Consider the listing below. Extract exactly the lines from the line containing "in (3, 5, 7)" to the line containing "act_e.wait_ge(stat_out, 16)", both included.

START Data excerpts

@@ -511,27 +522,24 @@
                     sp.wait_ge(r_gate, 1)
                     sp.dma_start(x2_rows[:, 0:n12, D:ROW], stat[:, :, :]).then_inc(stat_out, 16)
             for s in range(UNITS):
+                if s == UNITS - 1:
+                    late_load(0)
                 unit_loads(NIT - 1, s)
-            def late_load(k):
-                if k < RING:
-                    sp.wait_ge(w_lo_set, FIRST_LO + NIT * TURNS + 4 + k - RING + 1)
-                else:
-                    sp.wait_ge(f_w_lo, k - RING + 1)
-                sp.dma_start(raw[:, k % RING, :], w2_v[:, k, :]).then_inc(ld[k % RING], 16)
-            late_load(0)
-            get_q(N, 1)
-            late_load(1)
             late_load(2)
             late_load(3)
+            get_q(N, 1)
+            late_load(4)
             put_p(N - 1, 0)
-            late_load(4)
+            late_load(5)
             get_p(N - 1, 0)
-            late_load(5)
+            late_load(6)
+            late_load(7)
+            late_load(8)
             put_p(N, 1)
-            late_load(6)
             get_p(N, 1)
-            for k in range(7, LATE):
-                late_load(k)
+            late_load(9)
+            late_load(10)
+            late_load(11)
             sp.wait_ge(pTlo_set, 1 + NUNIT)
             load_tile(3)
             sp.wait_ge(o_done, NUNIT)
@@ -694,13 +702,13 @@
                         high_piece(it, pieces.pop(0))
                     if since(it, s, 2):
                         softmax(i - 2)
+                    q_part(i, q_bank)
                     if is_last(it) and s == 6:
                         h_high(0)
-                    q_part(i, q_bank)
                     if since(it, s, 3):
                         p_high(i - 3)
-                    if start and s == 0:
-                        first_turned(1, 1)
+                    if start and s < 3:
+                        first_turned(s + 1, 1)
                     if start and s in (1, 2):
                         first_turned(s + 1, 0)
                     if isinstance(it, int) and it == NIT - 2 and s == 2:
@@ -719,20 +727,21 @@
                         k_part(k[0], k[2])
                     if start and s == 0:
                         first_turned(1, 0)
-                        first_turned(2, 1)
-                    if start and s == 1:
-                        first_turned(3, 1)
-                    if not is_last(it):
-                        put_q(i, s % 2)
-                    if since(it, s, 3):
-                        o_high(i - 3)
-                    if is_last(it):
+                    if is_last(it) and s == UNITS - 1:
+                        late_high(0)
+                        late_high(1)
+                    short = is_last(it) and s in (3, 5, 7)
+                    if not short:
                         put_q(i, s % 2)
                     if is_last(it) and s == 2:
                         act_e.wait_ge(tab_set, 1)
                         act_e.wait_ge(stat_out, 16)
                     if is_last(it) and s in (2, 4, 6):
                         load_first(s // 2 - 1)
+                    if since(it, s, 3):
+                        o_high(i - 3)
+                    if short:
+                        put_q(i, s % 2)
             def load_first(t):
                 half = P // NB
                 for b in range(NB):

END Data excerpts

Your response ->
+                    short = is_last(it) and s in (3, 5, 7)
+                    if not short:
                         put_q(i, s % 2)
                     if is_last(it) and s == 2:
                         act_e.wait_ge(tab_set, 1)
                         act_e.wait_ge(stat_out, 16)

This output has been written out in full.